[[ Record extracts open ]]

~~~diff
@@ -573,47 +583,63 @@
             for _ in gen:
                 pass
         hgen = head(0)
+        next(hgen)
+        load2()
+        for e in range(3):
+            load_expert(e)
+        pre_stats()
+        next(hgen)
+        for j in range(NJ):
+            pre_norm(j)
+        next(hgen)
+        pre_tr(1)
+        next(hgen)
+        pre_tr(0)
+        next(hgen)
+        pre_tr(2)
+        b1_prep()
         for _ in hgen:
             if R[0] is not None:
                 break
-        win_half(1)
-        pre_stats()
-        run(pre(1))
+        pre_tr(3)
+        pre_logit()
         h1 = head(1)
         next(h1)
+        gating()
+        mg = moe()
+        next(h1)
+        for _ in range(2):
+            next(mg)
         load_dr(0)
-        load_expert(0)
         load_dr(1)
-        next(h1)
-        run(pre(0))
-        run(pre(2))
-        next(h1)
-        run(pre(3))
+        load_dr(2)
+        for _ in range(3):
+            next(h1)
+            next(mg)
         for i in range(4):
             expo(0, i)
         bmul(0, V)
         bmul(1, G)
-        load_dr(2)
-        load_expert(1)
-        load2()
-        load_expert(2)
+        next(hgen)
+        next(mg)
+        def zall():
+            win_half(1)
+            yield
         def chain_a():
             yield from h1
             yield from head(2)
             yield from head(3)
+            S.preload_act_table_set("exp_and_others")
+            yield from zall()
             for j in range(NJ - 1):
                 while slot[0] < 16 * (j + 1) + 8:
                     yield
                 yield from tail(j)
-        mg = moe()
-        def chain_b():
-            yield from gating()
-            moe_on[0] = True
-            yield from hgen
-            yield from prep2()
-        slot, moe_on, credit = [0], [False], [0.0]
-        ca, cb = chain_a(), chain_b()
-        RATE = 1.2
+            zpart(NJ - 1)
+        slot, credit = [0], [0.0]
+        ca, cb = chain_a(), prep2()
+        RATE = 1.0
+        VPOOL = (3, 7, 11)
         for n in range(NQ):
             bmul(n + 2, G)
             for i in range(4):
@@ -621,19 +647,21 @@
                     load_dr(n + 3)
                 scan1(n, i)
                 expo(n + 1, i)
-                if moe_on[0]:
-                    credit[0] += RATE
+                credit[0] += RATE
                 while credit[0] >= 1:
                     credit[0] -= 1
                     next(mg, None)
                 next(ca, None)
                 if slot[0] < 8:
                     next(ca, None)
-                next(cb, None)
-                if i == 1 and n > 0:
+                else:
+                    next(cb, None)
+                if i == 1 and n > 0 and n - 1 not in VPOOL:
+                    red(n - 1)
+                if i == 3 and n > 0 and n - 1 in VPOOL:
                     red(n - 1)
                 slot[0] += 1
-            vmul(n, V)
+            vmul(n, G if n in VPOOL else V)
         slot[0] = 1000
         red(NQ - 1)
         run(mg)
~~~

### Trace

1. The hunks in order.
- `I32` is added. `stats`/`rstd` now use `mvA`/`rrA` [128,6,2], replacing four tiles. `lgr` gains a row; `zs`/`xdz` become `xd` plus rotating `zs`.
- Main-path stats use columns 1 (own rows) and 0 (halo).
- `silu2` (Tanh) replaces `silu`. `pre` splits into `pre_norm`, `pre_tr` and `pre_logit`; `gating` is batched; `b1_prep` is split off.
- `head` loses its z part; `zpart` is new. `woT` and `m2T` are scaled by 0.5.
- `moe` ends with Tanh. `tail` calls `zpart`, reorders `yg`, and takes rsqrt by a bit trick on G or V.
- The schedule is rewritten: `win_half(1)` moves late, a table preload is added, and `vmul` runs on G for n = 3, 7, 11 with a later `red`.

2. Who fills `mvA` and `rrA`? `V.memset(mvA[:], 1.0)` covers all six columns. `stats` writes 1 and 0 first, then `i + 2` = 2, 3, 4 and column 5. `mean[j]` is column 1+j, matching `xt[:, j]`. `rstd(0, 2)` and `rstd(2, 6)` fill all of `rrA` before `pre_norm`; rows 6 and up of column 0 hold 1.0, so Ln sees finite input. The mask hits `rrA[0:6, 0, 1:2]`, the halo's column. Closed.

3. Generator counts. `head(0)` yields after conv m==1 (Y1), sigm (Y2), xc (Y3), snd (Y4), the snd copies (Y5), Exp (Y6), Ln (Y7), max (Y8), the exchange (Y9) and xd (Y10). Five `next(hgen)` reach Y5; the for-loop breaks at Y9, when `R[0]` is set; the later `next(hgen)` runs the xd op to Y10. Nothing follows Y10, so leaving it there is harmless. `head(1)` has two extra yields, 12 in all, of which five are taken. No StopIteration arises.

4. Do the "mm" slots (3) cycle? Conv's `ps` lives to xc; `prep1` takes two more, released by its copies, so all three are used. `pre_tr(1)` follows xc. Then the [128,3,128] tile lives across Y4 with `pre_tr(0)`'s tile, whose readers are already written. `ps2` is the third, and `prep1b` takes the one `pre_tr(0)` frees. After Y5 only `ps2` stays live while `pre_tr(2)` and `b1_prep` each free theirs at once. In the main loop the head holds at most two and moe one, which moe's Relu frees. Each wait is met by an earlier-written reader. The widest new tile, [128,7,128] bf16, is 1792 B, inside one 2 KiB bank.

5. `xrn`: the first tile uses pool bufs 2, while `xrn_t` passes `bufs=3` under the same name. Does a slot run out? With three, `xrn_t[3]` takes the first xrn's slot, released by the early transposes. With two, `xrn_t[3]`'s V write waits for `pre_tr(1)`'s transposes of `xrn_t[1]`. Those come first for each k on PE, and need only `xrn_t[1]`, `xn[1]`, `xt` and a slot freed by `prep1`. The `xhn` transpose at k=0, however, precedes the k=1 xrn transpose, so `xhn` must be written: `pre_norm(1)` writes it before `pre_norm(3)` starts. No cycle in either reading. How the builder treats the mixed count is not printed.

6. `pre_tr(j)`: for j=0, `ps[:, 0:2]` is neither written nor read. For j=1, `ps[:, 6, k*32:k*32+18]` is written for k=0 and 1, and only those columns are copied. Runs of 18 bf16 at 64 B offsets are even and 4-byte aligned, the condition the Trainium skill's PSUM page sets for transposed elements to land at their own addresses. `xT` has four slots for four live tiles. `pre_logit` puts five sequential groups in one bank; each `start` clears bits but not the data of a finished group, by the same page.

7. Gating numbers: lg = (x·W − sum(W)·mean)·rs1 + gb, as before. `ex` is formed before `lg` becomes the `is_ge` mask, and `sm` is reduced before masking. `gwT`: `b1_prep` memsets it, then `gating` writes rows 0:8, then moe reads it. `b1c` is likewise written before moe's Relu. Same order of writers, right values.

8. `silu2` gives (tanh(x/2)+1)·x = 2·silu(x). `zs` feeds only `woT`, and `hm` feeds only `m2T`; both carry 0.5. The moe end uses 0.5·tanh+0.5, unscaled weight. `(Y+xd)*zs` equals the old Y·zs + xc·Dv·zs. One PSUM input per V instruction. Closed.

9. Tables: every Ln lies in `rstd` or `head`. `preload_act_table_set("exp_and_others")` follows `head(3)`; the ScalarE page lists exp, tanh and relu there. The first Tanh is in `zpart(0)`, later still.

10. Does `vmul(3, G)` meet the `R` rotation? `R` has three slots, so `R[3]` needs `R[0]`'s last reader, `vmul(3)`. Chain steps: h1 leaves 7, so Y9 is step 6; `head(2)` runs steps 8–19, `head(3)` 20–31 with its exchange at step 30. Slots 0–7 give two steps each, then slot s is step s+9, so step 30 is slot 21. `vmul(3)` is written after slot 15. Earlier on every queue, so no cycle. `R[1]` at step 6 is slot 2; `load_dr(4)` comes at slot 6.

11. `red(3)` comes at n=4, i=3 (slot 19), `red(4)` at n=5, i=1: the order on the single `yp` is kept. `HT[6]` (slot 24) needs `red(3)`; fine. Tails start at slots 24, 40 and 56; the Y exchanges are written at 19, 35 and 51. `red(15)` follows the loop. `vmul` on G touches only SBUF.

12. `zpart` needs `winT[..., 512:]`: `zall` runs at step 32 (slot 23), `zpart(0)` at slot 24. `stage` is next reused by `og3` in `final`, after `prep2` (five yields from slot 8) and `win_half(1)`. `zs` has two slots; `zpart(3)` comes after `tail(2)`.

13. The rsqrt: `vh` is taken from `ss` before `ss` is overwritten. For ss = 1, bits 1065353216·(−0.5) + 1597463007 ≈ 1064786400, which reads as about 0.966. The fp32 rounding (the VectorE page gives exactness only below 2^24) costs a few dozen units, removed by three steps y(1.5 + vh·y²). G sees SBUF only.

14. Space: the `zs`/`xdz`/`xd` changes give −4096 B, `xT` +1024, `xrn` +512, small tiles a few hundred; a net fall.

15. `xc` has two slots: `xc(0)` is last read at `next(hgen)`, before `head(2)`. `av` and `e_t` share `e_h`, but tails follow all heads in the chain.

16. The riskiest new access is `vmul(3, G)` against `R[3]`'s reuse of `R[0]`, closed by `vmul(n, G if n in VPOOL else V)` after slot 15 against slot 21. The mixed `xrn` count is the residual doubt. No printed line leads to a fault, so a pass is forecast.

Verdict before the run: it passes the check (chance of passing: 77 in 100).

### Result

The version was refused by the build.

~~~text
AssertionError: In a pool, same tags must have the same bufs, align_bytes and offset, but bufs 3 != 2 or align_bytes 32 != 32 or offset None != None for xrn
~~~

[[ Record extracts closed ]]

Look above for the line containing "trick on G or V.". Output from there through the line containing "2 KiB bank.", exactly and inclusively.

#### Solution:
- `moe` ends with Tanh. `tail` calls `zpart`, reorders `yg`, and takes rsqrt by a bit trick on G or V.
- The schedule is rewritten: `win_half(1)` moves late, a table preload is added, and `vmul` runs on G for n = 3, 7, 11 with a later `red`.

2. Who fills `mvA` and `rrA`? `V.memset(mvA[:], 1.0)` covers all six columns. `stats` writes 1 and 0 first, then `i + 2` = 2, 3, 4 and column 5. `mean[j]` is column 1+j, matching `xt[:, j]`. `rstd(0, 2)` and `rstd(2, 6)` fill all of `rrA` before `pre_norm`; rows 6 and up of column 0 hold 1.0, so Ln sees finite input. The mask hits `rrA[0:6, 0, 1:2]`, the halo's column. Closed.

3. Generator counts. `head(0)` yields after conv m==1 (Y1), sigm (Y2), xc (Y3), snd (Y4), the snd copies (Y5), Exp (Y6), Ln (Y7), max (Y8), the exchange (Y9) and xd (Y10). Five `next(hgen)` reach Y5; the for-loop breaks at Y9, when `R[0]` is set; the later `next(hgen)` runs the xd op to Y10. Nothing follows Y10, so leaving it there is harmless. `head(1)` has two extra yields, 12 in all, of which five are taken. No StopIteration arises.

4. Do the "mm" slots (3) cycle? Conv's `ps` lives to xc; `prep1` takes two more, released by its copies, so all three are used. `pre_tr(1)` follows xc. Then the [128,3,128] tile lives across Y4 with `pre_tr(0)`'s tile, whose readers are already written. `ps2` is the third, and `prep1b` takes the one `pre_tr(0)` frees. After Y5 only `ps2` stays live while `pre_tr(2)` and `b1_prep` each free theirs at once. In the main loop the head holds at most two and moe one, which moe's Relu frees. Each wait is met by an earlier-written reader. The widest new tile, [128,7,128] bf16, is 1792 B, inside one 2 KiB bank.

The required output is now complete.